Menu

#360 New attribute @keepHyphen

AMBER
pending
1(low)
2015-06-03
2012-05-03
No

As a result of the discussion on TEI-L (Re: @break, April 11-20), I'd like to propose a new attribute, @keepHyphen, as a member of att.breaking. (The definition of att.breaking needs to be changed accordingly.)

@keepHyphen indicates whether or not a hyphen preceding the element bearing this attribute is preserved when the line break is removed due to re-rendering of the document.
Status: optional
Datatype: data.enumerated
Sample values include: yes - a hyphen preceding the element bearing this attribute is preserved when the line break is removed due to re-rendering of the document.
no - a hyphen preceding the element bearing this attribute is omitted when the line break is removed due to re-rendering of the document.

Discussion

  • Conal Tuohy

    Conal Tuohy - 2012-05-04

    I think that the practical benefit of the attribute can be achieved in a better way.

    The name "keepHyphen" implies a processing instruction, controlling how to render the document in a re-rendering process in which the lines of text are being re-flowed, but this is not in the spirit of the TEI, which is a system for interpreting and encoding the original text (i.e. it is descriptive rather than prescriptive markup).

    An end-of-line hyphen in a text is either a typographic artefact only (it was used only to mark the fact that a word was broken by a line break), or else it was a real part of the normal spelling of the word, and would have appeared even if the word had not been broken by a line break (such as the word "so-called").
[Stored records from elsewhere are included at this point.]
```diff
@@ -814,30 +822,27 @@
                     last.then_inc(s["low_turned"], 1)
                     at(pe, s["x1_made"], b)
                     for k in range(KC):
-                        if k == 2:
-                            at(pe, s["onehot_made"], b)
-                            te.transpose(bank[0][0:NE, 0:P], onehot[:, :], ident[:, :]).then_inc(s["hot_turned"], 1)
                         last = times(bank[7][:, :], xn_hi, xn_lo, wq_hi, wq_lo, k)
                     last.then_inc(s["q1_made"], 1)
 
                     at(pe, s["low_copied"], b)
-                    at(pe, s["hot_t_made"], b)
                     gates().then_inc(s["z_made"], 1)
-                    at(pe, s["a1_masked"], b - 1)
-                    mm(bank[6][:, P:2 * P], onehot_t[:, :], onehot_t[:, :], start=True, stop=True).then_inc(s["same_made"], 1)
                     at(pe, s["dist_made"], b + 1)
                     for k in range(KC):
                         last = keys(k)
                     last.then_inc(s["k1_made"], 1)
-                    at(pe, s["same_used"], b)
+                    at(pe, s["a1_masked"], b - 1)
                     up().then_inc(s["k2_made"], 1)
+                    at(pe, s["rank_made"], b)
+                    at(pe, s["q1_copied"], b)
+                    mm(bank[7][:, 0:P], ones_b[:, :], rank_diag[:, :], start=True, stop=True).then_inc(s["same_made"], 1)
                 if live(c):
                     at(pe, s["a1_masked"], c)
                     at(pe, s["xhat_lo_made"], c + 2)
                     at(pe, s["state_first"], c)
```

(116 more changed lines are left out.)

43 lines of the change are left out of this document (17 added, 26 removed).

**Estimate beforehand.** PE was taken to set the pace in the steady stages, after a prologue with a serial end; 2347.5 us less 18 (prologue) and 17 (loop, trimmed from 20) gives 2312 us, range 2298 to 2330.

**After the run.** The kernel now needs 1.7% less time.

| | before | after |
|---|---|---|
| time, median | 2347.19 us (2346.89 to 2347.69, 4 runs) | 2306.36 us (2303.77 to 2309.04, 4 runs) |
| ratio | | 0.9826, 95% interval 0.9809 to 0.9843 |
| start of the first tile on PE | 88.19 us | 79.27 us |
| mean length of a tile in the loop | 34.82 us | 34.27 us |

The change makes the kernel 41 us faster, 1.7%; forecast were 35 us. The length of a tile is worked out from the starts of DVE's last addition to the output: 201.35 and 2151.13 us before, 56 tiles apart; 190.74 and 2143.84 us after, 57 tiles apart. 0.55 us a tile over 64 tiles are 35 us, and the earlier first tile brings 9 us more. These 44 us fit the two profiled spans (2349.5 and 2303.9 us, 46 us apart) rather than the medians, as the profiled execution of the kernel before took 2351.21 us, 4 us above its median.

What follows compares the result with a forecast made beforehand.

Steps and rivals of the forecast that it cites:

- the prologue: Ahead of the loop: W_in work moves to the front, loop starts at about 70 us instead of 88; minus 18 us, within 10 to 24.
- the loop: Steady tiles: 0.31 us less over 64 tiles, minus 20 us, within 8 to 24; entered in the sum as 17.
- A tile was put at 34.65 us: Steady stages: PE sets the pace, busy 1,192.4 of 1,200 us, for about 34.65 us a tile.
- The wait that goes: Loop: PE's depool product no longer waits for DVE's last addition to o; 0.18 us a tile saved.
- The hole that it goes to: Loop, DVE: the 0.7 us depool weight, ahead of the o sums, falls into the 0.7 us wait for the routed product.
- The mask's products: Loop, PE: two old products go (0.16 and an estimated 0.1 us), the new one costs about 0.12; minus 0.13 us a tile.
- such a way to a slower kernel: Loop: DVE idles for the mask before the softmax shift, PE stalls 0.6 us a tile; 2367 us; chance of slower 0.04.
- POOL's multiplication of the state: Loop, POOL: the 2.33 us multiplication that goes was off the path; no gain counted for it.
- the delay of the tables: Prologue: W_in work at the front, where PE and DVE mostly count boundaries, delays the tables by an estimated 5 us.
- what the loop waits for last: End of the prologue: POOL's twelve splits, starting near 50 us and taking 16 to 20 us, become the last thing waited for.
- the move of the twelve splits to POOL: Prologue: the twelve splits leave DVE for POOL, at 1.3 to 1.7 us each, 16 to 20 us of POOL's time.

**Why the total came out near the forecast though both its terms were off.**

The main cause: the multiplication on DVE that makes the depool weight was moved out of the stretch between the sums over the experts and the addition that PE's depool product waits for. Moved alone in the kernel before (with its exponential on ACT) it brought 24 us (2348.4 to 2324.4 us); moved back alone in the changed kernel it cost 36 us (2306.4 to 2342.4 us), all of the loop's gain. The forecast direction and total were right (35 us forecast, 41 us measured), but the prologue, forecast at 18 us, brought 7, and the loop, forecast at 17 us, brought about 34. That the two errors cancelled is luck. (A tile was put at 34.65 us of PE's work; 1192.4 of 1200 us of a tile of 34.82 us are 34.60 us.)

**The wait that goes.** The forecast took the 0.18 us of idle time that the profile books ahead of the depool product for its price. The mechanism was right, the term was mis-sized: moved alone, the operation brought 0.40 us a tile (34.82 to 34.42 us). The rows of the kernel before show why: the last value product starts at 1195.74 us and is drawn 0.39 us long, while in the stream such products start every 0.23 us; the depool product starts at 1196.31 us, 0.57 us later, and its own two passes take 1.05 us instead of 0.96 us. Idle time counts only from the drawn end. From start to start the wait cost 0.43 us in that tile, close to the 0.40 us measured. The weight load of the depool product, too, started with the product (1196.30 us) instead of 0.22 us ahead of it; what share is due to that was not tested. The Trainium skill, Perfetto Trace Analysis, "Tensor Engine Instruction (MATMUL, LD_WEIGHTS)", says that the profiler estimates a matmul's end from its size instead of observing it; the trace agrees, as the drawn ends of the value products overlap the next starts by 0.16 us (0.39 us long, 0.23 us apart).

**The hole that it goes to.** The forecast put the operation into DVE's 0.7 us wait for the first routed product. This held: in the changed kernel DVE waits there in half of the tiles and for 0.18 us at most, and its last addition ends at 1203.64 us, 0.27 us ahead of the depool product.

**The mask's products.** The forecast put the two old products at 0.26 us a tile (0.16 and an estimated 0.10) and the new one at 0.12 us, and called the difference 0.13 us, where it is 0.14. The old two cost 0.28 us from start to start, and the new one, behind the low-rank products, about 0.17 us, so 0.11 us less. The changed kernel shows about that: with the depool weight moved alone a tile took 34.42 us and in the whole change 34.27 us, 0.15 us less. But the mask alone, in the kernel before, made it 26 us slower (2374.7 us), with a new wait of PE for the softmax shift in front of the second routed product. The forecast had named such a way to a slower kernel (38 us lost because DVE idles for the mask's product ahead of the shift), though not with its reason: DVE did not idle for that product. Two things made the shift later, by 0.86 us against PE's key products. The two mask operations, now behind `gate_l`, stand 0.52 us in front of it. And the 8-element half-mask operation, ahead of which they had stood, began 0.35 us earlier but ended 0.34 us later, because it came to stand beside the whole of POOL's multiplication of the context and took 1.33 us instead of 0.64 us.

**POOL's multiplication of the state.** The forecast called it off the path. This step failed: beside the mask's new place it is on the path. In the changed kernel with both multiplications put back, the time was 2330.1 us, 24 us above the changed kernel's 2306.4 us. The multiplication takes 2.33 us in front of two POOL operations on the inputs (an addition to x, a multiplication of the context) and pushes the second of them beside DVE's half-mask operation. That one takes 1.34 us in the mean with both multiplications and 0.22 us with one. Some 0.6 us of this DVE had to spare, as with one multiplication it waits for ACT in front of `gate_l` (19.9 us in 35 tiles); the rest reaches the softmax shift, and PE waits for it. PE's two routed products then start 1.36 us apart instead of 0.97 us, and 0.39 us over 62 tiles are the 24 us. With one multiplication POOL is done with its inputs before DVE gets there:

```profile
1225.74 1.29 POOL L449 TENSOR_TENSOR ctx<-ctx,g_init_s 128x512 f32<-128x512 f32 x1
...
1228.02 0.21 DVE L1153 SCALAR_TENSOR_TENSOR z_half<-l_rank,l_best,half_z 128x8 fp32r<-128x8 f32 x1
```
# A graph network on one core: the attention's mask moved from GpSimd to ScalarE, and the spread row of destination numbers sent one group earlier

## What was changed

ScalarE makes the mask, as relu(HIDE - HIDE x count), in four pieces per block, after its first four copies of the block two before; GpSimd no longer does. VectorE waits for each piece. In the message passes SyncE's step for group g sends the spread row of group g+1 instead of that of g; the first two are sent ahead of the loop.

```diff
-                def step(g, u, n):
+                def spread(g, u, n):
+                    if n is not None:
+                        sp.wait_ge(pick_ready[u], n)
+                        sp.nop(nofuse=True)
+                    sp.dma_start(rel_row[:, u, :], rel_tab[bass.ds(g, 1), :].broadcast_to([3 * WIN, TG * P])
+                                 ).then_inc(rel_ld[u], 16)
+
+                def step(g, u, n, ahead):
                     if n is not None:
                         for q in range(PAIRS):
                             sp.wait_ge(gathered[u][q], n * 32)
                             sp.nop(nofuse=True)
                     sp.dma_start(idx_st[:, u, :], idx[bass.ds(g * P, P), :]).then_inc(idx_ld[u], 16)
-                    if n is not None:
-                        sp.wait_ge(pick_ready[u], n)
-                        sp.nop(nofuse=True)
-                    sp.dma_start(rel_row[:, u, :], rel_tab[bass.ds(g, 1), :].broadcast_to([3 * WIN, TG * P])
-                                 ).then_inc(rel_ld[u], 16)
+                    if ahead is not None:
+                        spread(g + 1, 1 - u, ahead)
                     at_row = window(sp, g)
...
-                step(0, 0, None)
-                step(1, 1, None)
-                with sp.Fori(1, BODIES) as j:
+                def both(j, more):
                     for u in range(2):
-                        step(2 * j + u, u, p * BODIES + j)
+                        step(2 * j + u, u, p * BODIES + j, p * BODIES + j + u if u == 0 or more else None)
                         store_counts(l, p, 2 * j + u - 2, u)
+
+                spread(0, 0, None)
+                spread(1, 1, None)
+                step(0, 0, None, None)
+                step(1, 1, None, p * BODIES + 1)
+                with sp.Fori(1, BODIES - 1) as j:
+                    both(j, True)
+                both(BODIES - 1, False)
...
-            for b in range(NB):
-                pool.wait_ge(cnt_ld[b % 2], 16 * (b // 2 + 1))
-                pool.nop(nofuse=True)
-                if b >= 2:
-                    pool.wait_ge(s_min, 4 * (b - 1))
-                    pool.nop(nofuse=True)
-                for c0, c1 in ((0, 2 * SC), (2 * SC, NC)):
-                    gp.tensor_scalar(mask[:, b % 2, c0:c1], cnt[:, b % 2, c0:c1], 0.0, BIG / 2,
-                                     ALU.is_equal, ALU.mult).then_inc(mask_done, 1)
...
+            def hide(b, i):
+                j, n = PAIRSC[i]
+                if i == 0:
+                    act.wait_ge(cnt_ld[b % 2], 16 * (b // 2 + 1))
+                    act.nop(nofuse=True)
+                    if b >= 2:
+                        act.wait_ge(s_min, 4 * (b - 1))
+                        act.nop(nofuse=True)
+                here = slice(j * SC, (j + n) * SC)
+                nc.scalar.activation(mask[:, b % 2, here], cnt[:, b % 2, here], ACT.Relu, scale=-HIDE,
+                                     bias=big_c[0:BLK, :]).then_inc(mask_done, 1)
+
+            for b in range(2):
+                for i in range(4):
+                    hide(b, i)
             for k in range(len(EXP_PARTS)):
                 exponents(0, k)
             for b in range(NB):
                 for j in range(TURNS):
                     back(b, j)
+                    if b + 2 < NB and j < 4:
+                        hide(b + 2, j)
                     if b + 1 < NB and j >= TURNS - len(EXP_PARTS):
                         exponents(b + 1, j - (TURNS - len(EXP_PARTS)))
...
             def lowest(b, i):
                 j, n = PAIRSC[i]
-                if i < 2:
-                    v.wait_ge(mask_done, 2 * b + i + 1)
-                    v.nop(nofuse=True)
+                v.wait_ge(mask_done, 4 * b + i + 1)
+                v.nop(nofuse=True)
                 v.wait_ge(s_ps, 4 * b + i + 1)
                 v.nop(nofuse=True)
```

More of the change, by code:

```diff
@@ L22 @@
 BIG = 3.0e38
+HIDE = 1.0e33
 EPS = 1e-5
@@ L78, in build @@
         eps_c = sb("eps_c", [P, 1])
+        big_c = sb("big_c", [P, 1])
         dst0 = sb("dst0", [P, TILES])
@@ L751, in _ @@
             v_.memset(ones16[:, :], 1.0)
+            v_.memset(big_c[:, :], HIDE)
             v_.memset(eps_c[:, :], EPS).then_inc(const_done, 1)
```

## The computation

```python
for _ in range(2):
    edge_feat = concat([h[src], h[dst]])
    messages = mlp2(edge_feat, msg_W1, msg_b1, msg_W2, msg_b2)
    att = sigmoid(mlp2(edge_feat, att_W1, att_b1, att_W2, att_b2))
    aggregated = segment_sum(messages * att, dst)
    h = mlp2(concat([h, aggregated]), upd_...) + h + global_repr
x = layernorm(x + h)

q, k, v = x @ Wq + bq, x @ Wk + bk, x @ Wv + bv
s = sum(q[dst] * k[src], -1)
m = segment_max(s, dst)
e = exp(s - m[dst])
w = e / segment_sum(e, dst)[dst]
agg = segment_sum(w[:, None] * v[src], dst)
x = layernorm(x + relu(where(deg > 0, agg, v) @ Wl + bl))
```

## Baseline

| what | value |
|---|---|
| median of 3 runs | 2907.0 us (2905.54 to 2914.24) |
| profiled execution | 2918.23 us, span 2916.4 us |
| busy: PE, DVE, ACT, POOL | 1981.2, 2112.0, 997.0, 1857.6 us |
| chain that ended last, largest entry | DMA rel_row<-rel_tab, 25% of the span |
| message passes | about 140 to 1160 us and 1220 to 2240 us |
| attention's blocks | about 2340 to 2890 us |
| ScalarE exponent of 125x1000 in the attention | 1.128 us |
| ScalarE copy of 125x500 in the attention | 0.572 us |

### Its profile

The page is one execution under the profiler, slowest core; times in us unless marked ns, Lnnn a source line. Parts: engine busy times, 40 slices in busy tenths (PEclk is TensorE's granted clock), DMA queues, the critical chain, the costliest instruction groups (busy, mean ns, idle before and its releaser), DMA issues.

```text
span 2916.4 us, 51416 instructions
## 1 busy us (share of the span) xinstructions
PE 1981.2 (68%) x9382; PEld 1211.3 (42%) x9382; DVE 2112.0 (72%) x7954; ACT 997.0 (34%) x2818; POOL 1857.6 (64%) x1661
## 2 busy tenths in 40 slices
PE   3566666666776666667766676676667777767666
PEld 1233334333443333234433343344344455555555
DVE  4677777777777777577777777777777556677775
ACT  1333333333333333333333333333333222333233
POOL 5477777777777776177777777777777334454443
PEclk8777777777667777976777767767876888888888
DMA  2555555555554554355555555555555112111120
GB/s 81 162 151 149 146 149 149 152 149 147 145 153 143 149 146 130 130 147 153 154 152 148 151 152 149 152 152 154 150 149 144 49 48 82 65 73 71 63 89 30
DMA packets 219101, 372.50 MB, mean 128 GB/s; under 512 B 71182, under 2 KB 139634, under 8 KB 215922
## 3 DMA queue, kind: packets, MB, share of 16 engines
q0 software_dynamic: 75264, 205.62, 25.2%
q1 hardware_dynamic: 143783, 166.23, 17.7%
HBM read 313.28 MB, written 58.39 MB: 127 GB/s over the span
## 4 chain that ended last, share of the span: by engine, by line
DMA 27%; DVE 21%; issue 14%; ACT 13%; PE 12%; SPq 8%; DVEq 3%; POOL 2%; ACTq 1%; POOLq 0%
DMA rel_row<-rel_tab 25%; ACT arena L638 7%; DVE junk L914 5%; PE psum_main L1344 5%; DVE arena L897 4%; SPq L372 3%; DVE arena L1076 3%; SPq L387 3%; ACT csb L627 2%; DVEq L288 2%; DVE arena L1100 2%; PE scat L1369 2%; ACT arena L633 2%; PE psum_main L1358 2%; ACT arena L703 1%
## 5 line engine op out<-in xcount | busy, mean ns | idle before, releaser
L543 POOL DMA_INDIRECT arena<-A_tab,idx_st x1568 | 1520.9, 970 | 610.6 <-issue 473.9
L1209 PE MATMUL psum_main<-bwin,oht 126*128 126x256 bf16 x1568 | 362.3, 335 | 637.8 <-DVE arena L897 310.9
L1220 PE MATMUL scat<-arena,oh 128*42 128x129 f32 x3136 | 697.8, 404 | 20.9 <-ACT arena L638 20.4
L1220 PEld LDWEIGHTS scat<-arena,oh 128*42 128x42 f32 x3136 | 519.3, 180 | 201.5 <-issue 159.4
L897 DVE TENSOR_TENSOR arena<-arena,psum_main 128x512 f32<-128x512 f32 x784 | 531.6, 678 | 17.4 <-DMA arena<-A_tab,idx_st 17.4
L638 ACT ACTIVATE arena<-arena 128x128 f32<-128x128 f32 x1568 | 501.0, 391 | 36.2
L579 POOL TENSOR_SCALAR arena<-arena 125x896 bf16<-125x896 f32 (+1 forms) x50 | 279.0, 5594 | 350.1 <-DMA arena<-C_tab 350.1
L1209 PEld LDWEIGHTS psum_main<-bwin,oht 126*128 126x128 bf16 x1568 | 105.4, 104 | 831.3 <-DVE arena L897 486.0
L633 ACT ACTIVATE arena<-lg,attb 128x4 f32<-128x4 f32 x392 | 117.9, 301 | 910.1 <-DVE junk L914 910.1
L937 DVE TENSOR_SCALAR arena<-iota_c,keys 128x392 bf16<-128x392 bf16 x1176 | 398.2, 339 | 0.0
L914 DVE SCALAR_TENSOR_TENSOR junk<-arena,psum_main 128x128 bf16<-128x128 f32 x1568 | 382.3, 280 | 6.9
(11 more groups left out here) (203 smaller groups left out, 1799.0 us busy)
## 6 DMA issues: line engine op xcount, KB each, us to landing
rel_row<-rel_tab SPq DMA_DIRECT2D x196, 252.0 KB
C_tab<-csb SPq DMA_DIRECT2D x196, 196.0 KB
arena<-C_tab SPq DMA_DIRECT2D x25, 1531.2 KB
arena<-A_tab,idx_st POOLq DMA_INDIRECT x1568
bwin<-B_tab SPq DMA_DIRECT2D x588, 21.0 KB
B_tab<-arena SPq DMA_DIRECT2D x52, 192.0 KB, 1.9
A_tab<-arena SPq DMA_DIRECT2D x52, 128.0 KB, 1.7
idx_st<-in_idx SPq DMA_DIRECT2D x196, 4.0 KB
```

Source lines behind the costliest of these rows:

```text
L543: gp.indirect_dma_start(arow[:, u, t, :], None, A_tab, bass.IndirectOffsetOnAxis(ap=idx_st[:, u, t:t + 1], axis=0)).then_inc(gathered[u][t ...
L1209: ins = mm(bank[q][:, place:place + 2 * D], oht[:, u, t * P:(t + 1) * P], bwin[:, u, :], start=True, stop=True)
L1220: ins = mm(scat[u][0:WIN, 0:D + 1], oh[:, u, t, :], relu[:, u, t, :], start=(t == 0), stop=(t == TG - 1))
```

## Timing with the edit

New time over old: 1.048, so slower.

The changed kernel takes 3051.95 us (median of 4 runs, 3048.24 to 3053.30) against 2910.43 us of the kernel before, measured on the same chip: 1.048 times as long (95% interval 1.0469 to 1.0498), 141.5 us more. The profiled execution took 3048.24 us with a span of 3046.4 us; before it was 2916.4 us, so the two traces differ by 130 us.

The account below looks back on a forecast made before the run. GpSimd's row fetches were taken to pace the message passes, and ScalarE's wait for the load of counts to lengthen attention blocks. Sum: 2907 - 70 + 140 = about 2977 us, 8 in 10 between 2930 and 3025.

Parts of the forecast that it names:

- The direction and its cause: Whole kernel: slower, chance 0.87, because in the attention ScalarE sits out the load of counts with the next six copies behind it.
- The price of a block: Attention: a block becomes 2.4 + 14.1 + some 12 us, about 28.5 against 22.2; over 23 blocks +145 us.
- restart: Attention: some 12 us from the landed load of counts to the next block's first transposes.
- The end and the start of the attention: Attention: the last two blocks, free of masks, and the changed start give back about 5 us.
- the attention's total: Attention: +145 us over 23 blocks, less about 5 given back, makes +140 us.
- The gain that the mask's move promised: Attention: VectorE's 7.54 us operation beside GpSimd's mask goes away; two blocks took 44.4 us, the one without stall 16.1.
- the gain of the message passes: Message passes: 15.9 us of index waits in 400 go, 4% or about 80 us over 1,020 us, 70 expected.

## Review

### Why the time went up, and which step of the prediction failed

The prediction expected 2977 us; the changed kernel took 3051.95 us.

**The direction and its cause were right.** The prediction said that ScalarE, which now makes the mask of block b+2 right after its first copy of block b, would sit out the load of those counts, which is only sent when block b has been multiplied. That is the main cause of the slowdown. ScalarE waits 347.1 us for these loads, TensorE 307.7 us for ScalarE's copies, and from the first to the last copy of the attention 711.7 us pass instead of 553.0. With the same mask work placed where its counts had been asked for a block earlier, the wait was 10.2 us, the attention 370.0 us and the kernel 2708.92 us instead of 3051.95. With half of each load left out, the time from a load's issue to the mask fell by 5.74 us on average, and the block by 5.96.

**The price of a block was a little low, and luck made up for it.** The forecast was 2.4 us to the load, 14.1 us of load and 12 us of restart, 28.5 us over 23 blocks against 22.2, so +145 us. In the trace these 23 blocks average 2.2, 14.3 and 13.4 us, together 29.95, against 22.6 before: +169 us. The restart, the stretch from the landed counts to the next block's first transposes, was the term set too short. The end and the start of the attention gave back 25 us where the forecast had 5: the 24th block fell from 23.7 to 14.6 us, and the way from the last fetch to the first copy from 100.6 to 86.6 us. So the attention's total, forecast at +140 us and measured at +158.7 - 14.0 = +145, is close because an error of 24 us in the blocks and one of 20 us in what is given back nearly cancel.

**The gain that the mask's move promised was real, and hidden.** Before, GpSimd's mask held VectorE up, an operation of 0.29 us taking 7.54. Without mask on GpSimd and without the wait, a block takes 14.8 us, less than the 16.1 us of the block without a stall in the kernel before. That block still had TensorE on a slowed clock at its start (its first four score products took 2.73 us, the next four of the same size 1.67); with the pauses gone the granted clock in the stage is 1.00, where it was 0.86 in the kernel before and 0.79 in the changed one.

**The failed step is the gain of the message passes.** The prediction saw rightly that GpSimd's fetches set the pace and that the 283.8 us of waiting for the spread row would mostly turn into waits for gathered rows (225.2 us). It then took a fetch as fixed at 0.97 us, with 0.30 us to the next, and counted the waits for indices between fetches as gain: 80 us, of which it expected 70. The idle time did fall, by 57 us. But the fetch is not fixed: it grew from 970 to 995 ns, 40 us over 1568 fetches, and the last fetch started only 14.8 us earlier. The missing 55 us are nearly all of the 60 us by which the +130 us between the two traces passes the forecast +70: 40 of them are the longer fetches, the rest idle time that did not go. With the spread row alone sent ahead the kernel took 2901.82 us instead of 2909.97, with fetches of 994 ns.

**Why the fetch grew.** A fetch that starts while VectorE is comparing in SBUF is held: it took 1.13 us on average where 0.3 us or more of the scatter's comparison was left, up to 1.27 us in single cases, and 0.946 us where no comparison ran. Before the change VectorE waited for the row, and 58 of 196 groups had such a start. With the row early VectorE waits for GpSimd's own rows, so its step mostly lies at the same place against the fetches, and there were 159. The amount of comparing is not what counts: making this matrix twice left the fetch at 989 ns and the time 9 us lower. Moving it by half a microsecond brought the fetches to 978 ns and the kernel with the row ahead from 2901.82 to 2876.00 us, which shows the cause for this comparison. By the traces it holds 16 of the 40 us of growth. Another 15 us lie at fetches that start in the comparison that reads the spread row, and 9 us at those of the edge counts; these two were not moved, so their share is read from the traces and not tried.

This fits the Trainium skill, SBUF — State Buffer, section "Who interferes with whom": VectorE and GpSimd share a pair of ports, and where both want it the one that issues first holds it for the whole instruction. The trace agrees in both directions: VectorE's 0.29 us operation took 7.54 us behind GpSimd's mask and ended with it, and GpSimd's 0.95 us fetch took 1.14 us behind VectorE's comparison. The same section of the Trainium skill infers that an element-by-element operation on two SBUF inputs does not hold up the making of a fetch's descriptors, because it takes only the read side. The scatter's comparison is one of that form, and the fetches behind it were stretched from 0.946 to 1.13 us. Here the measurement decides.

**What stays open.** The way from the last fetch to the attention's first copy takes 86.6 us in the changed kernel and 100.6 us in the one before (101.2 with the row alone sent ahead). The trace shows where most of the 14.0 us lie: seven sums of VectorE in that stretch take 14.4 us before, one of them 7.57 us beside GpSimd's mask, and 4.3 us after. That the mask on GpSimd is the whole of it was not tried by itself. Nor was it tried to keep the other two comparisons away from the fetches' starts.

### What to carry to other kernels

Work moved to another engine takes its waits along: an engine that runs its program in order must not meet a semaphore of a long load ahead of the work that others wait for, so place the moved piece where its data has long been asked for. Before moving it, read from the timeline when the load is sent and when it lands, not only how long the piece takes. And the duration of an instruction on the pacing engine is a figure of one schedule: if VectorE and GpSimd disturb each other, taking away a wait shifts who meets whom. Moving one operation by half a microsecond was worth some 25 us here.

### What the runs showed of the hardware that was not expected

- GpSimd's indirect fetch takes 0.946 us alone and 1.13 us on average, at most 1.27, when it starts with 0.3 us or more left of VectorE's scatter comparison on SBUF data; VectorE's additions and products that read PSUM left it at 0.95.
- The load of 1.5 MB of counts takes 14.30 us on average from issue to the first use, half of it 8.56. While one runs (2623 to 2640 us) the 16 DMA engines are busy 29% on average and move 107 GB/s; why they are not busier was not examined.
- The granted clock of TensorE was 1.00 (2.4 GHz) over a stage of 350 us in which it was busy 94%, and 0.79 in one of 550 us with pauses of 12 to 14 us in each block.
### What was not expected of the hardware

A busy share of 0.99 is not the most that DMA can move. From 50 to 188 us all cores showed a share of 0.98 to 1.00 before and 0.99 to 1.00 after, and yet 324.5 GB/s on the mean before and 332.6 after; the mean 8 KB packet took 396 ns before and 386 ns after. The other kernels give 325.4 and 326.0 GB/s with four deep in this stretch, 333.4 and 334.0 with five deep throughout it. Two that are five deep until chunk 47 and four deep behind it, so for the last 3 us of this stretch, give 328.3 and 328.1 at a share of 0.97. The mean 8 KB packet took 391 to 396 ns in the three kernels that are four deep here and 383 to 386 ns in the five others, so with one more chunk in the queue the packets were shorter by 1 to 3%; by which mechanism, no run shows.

    I believe that the distinction between a "purely typographic" hyphen and a "real" hyphen is in practical terms the same distinction which the @keepHyphen attribute would draw (between a hyphen which should or should not be kept when re-flowing lines of text). Hence I think that the @keepHyphen proposal could be replaced with something which purports to describe the nature of the hyphen in the original text, either using distinct Unicode characters, or some other XML markup. For practical reasons, I would also recommend that any XML markup to describe a hyphen should enclose it rather than follow it, because this is a more natural use of XML.

     
  • Martin de la Iglesia

    You're right, Con: encoding rendering processing instructions is not in the spirit of the TEI. And you're also right about the proposed name "keepHyphen" being somewhat misleading, since we basically want to distinguish two different characters in the source document (though they might look the same). However, I don't see a better way to encode them. Using the Unicode character for "soft hyphen" doesn't work (as stated on BP and TEI-L), because its semantics aren't exactly what we're looking for (and because there's no "soft double hyphen"). If you have any other encoding suggestions, I'd be interested in them.

     
  • James Cummings

    James Cummings - 2012-06-29
    • assigned_to: nobody --> louburnard
     
  • Lou Burnard

    Lou Burnard - 2012-07-05

    Well, one way would be to define two variant glyphs for the hyphen

    Given
    <glyph xml:id="typographicHyphen">
    <!-- this hyphen was probably introduced just by the printer and safely be ignored when reformatting -->
    </glyph>
    and
    <glyph xml:id="hardHyphen">
    <!-- this end of line hyphen should always be retained when reformatting -->
    </glyph>

    you could encode them as <g ref="#typographicHyphen>-</g> and <g ref="#hardHyphen>-</g>
    respectively.

    You'd probably prefer some shorter names though!

     
  • Martin de la Iglesia

    @louburnard: We had discussed this option before on TEI-L, cf. my e-mail from April 17: "Since these hyphens are so common, <g> bloats the code, and semantically I don't think the information of whether to keep the hyphen when rendering should be given in the hyphen character (I guess BP says about as much). Instead, I feel this is something that should be encoded in <lb>."

     
  • Lou Burnard

    Lou Burnard - 2012-07-06

    Apologies -- I should have gone back to re-read the discussion thread before commenting. Mevertheless, I still think my proposed solution is the only one that makes sense with your stated desires
    (a) "we basically want to distinguish two different characters in the source document (though they
    might look the same"
    (b) "something which purports to describe the nature of the hyphen in the original text, either using
    distinct Unicode characters, or some other XML markup.
    Surely it's not inconceivable that the distinction wanted here might be needed when there is no intervening line break? In which case making it a property of the <lb/> tag seems inappropriate. Suppose I have a word hyphenated across a page break? Suppose I have a word hyphenated by an intervening graphic? Suppose I am not recording <lb/>s at all in my text? (There's no way of saying "this <lb/> is here just because of the hyphenation issue ")

     
  • Martin de la Iglesia

    Since @keepHyphen would be a member of att.breaking, you could use in other elements than <lb>, e.g. in <milestone>, and thus insert such a break almost anywhere in the document.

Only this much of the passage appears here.